» WHAT NEEDS TO BE DONE: Word for word, transcribe the data below from the line with "x_turn, *proj = mt.banks(4)" to the line with "-1969,4 +1968,5 @@", keeping both of those lines.

==== RECORDS FOR THIS EXERCISE

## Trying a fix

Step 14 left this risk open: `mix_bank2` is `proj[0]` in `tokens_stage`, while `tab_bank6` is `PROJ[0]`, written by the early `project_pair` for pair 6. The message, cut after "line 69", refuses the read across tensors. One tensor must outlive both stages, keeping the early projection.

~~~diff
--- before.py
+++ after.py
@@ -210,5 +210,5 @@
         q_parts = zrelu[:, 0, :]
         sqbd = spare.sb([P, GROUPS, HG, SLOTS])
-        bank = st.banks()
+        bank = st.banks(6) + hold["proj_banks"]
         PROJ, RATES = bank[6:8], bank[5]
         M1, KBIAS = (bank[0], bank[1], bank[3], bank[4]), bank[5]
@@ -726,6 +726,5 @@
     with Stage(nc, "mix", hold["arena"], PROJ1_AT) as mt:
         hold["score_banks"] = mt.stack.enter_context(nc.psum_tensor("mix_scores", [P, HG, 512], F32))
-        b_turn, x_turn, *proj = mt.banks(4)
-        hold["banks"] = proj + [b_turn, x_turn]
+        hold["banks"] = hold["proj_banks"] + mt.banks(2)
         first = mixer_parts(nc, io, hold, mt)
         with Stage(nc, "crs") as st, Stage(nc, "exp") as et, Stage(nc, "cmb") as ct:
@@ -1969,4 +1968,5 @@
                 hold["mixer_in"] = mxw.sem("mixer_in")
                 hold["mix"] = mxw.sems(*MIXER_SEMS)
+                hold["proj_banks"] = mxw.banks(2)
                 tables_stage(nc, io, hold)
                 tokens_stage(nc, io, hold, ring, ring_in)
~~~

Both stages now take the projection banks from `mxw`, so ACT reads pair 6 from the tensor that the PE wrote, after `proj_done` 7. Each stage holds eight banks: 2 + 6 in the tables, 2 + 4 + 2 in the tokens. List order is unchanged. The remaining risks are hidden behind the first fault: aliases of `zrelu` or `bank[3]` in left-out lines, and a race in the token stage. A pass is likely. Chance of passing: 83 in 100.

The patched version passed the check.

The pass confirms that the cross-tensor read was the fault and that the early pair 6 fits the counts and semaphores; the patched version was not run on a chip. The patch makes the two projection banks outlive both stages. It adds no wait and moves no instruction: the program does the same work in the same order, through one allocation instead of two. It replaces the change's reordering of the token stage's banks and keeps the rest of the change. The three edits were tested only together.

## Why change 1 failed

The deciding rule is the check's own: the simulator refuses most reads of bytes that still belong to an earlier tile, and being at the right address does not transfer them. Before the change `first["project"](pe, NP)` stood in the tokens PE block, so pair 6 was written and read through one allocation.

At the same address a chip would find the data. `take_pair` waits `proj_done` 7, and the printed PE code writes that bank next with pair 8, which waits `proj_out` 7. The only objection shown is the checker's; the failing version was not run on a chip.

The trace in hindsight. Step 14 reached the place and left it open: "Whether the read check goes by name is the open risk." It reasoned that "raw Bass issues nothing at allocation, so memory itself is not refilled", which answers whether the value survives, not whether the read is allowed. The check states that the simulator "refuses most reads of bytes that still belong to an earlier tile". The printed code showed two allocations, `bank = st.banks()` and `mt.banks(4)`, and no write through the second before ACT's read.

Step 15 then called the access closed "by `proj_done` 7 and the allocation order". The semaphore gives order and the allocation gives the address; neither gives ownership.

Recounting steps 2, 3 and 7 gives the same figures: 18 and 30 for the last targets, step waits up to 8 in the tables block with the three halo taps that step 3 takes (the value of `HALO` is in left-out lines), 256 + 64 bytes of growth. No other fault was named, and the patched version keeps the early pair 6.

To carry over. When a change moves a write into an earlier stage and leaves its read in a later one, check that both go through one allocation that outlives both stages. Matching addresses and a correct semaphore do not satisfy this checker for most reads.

========
==== RECORDS FOR THIS EXERCISE

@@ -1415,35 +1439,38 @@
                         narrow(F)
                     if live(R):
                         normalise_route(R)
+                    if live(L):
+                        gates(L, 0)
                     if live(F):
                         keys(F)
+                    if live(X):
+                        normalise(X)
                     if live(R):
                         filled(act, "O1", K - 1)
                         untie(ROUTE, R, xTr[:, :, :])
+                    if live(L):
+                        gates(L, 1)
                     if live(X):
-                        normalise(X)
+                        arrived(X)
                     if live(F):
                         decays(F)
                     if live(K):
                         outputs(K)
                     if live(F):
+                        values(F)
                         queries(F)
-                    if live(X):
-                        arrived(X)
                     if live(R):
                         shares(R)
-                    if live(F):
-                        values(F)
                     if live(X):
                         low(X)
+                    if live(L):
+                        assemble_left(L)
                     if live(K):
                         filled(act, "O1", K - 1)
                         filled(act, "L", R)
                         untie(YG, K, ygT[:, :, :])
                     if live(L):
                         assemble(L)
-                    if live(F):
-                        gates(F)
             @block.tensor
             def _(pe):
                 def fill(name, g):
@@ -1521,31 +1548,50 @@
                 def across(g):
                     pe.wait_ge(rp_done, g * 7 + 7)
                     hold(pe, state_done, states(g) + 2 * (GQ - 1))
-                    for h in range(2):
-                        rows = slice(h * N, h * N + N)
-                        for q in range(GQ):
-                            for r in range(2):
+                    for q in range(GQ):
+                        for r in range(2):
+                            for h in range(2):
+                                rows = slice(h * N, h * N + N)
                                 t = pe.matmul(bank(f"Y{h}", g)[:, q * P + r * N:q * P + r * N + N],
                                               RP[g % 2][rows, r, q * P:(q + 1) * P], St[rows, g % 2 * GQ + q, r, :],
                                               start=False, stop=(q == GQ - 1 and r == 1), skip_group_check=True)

========

» RESPONSE TO THE TASK:
-        b_turn, x_turn, *proj = mt.banks(4)
-        hold["banks"] = proj + [b_turn, x_turn]
+        hold["banks"] = hold["proj_banks"] + mt.banks(2)
         first = mixer_parts(nc, io, hold, mt)
         with Stage(nc, "crs") as st, Stage(nc, "exp") as et, Stage(nc, "cmb") as ct:
@@ -1969,4 +1968,5 @@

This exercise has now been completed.